## WHAT THE TASK ASKS
Write the entries below again, precisely as they appear.

Dataset items
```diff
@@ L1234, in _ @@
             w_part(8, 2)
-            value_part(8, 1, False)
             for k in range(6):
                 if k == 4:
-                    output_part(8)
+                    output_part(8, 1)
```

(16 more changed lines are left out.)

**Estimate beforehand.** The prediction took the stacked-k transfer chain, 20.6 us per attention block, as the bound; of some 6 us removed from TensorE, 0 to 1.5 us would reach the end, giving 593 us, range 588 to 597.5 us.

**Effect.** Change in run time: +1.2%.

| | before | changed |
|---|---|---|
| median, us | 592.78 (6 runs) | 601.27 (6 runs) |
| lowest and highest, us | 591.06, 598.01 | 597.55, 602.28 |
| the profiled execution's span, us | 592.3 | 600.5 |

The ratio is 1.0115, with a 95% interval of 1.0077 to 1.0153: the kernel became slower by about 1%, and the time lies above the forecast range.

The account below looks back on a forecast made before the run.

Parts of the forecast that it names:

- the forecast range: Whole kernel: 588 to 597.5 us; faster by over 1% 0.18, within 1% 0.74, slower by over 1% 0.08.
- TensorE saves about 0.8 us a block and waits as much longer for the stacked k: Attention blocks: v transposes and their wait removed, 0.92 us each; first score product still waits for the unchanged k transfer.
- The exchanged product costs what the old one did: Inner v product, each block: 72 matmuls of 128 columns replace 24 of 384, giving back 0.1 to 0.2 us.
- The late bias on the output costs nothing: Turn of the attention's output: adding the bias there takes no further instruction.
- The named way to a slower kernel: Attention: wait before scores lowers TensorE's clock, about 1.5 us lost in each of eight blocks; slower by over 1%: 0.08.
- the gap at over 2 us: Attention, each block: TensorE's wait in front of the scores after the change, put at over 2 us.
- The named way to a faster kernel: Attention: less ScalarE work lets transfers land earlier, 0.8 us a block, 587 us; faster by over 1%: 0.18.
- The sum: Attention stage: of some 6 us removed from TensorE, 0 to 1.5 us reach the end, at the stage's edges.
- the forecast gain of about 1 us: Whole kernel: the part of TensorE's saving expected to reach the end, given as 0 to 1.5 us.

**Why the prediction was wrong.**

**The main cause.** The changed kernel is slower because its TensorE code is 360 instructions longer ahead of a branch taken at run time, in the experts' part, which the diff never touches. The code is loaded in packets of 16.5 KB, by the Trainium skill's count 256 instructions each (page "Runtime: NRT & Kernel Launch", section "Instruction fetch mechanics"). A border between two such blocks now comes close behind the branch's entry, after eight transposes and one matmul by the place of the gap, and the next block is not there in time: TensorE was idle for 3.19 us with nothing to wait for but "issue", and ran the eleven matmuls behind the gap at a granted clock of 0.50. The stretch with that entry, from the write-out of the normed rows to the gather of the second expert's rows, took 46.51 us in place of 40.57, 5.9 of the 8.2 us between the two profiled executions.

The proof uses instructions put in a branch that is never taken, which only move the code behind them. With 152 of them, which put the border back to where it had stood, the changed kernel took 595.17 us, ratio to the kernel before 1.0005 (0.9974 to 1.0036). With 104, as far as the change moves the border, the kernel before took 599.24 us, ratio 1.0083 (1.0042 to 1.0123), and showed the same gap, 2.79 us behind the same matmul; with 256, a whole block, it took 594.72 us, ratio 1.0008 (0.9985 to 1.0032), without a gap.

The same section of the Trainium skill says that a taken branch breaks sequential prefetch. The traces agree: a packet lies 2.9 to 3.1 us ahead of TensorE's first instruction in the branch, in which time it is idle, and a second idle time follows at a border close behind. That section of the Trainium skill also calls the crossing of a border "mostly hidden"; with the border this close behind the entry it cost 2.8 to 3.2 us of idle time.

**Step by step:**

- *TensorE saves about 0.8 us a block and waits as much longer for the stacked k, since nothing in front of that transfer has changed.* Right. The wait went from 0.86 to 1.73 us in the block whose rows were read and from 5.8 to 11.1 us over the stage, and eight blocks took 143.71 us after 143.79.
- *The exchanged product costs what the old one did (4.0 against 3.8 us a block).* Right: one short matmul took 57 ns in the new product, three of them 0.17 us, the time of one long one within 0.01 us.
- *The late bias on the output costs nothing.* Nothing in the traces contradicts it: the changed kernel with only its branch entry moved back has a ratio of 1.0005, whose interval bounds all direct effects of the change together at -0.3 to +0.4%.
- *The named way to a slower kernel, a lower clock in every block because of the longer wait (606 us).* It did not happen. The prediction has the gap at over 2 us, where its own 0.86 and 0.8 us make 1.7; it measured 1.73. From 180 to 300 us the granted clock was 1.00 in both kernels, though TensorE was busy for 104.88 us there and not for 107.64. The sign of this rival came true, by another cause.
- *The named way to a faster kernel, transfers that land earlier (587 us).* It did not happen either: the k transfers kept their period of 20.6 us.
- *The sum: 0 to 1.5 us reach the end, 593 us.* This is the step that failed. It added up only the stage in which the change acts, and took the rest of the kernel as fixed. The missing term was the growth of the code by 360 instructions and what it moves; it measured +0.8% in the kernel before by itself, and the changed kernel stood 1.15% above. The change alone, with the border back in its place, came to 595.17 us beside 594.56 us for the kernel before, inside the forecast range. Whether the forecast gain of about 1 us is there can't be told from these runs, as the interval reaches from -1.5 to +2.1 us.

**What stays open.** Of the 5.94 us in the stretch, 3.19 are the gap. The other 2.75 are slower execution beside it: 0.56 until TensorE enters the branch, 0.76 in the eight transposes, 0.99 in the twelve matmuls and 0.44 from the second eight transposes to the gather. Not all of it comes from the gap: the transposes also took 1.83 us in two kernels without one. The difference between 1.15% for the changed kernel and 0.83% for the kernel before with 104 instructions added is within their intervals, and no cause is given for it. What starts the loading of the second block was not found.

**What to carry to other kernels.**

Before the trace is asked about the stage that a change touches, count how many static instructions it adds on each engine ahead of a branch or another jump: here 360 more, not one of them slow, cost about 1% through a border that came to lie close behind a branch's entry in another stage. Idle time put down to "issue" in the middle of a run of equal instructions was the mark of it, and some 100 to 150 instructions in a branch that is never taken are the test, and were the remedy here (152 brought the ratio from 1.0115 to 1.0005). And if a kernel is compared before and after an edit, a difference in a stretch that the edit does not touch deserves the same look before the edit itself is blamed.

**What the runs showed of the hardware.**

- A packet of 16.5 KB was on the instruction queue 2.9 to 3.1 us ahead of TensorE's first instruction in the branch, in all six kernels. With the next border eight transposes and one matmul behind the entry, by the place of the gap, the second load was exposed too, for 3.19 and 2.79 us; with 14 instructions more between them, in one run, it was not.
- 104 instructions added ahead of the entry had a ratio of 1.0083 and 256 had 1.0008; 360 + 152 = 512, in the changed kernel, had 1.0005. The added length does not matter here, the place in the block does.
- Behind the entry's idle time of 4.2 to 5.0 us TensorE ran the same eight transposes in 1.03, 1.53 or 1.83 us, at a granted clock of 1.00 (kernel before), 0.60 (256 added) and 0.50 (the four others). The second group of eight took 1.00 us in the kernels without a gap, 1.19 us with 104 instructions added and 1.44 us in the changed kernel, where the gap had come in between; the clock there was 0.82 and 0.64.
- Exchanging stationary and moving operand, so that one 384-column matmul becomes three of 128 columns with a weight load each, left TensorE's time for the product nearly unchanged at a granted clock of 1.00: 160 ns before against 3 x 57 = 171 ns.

## WRITTEN RESPONSE
```diff
@@ L1234, in _ @@
             w_part(8, 2)
-            value_part(8, 1, False)
             for k in range(6):
                 if k == 4:
-                    output_part(8)
+                    output_part(8, 1)
```

(16 more changed lines are left out.)

**Estimate beforehand.** The prediction took the stacked-k transfer chain, 20.6 us per attention block, as the bound; of some 6 us removed from TensorE, 0 to 1.5 us would reach the end, giving 593 us, range 588 to 597.5 us.

**Effect.** Change in run time: +1.2%.

| | before | changed |
|---|---|---|
| median, us | 592.78 (6 runs) | 601.27 (6 runs) |
| lowest and highest, us | 591.06, 598.01 | 597.55, 602.28 |
| the profiled execution's span, us | 592.3 | 600.5 |

The ratio is 1.0115, with a 95% interval of 1.0077 to 1.0153: the kernel became slower by about 1%, and the time lies above the forecast range.

The account below looks back on a forecast made before the run.

Parts of the forecast that it names:

- the forecast range: Whole kernel: 588 to 597.5 us; faster by over 1% 0.18, within 1% 0.74, slower by over 1% 0.08.
- TensorE saves about 0.8 us a block and waits as much longer for the stacked k: Attention blocks: v transposes and their wait removed, 0.92 us each; first score product still waits for the unchanged k transfer.
- The exchanged product costs what the old one did: Inner v product, each block: 72 matmuls of 128 columns replace 24 of 384, giving back 0.1 to 0.2 us.
- The late bias on the output costs nothing: Turn of the attention's output: adding the bias there takes no further instruction.
- The named way to a slower kernel: Attention: wait before scores lowers TensorE's clock, about 1.5 us lost in each of eight blocks; slower by over 1%: 0.08.
- the gap at over 2 us: Attention, each block: TensorE's wait in front of the scores after the change, put at over 2 us.
- The named way to a faster kernel: Attention: less ScalarE work lets transfers land earlier, 0.8 us a block, 587 us; faster by over 1%: 0.18.
- The sum: Attention stage: of some 6 us removed from TensorE, 0 to 1.5 us reach the end, at the stage's edges.
- the forecast gain of about 1 us: Whole kernel: the part of TensorE's saving expected to reach the end, given as 0 to 1.5 us.

**Why the prediction was wrong.**

**The main cause.** The changed kernel is slower because its TensorE code is 360 instructions longer ahead of a branch taken at run time, in the experts' part, which the diff never touches. The code is loaded in packets of 16.5 KB, by the Trainium skill's count 256 instructions each (page "Runtime: NRT & Kernel Launch", section "Instruction fetch mechanics"). A border between two such blocks now comes close behind the branch's entry, after eight transposes and one matmul by the place of the gap, and the next block is not there in time: TensorE was idle for 3.19 us with nothing to wait for but "issue", and ran the eleven matmuls behind the gap at a granted clock of 0.50. The stretch with that entry, from the write-out of the normed rows to the gather of the second expert's rows, took 46.51 us in place of 40.57, 5.9 of the 8.2 us between the two profiled executions.

The proof uses instructions put in a branch that is never taken, which only move the code behind them. With 152 of them, which put the border back to where it had stood, the changed kernel took 595.17 us, ratio to the kernel before 1.0005 (0.9974 to 1.0036). With 104, as far as the change moves the border, the kernel before took 599.24 us, ratio 1.0083 (1.0042 to 1.0123), and showed the same gap, 2.79 us behind the same matmul; with 256, a whole block, it took 594.72 us, ratio 1.0008 (0.9985 to 1.0032), without a gap.

The same section of the Trainium skill says that a taken branch breaks sequential prefetch. The traces agree: a packet lies 2.9 to 3.1 us ahead of TensorE's first instruction in the branch, in which time it is idle, and a second idle time follows at a border close behind. That section of the Trainium skill also calls the crossing of a border "mostly hidden"; with the border this close behind the entry it cost 2.8 to 3.2 us of idle time.

**Step by step:**

- *TensorE saves about 0.8 us a block and waits as much longer for the stacked k, since nothing in front of that transfer has changed.* Right. The wait went from 0.86 to 1.73 us in the block whose rows were read and from 5.8 to 11.1 us over the stage, and eight blocks took 143.71 us after 143.79.
- *The exchanged product costs what the old one did (4.0 against 3.8 us a block).* Right: one short matmul took 57 ns in the new product, three of them 0.17 us, the time of one long one within 0.01 us.
- *The late bias on the output costs nothing.* Nothing in the traces contradicts it: the changed kernel with only its branch entry moved back has a ratio of 1.0005, whose interval bounds all direct effects of the change together at -0.3 to +0.4%.
- *The named way to a slower kernel, a lower clock in every block because of the longer wait (606 us).* It did not happen. The prediction has the gap at over 2 us, where its own 0.86 and 0.8 us make 1.7; it measured 1.73. From 180 to 300 us the granted clock was 1.00 in both kernels, though TensorE was busy for 104.88 us there and not for 107.64. The sign of this rival came true, by another cause.
- *The named way to a faster kernel, transfers that land earlier (587 us).* It did not happen either: the k transfers kept their period of 20.6 us.
- *The sum: 0 to 1.5 us reach the end, 593 us.* This is the step that failed. It added up only the stage in which the change acts, and took the rest of the kernel as fixed. The missing term was the growth of the code by 360 instructions and what it moves; it measured +0.8% in the kernel before by itself, and the changed kernel stood 1.15% above. The change alone, with the border back in its place, came to 595.17 us beside 594.56 us for the kernel before, inside the forecast range. Whether the forecast gain of about 1 us is there can't be told from these runs, as the interval reaches from -1.5 to +2.1 us.

**What stays open.** Of the 5.94 us in the stretch, 3.19 are the gap. The other 2.75 are slower execution beside it: 0.56 until TensorE enters the branch, 0.76 in the eight transposes, 0.99 in the twelve matmuls and 0.44 from the second eight transposes to the gather. Not all of it comes from the gap: the transposes also took 1.83 us in two kernels without one. The difference between 1.15% for the changed kernel and 0.83% for the kernel before with 104 instructions added is within their intervals, and no cause is given for it. What starts the loading of the second block was not found.

**What to carry to other kernels.**

Before the trace is asked about the stage that a change touches, count how many static instructions it adds on each engine ahead of a branch or another jump: here 360 more, not one of them slow, cost about 1% through a border that came to lie close behind a branch's entry in another stage. Idle time put down to "issue" in the middle of a run of equal instructions was the mark of it, and some 100 to 150 instructions in a branch that is never taken are the test, and were the remedy here (152 brought the ratio from 1.0115 to 1.0005). And if a kernel is compared before and after an edit, a difference in a stretch that the edit does not touch deserves the same look before the edit itself is blamed.

**What the runs showed of the hardware.**

- A packet of 16.5 KB was on the instruction queue 2.9 to 3.1 us ahead of TensorE's first instruction in the branch, in all six kernels. With the next border eight transposes and one matmul behind the entry, by the place of the gap, the second load was exposed too, for 3.19 and 2.79 us; with 14 instructions more between them, in one run, it was not.
- 104 instructions added ahead of the entry had a ratio of 1.0083 and 256 had 1.0008; 360 + 152 = 512, in the changed kernel, had 1.0005. The added length does not matter here, the place in the block does.
- Behind the entry's idle time of 4.2 to 5.0 us TensorE ran the same eight transposes in 1.03, 1.53 or 1.83 us, at a granted clock of 1.00 (kernel before), 0.60 (256 added) and 0.50 (the four others). The second group of eight took 1.00 us in the kernels without a gap, 1.19 us with 104 instructions added and 1.44 us in the changed kernel, where the gap had come in between; the clock there was 0.82 and 0.64.
- Exchanging stationary and moving operand, so that one 384-column matmul becomes three of 128 columns with a weight load each, left TensorE's time for the product nearly unchanged at a granted clock of 1.00: 160 ns before against 3 x 57 = 171 ns.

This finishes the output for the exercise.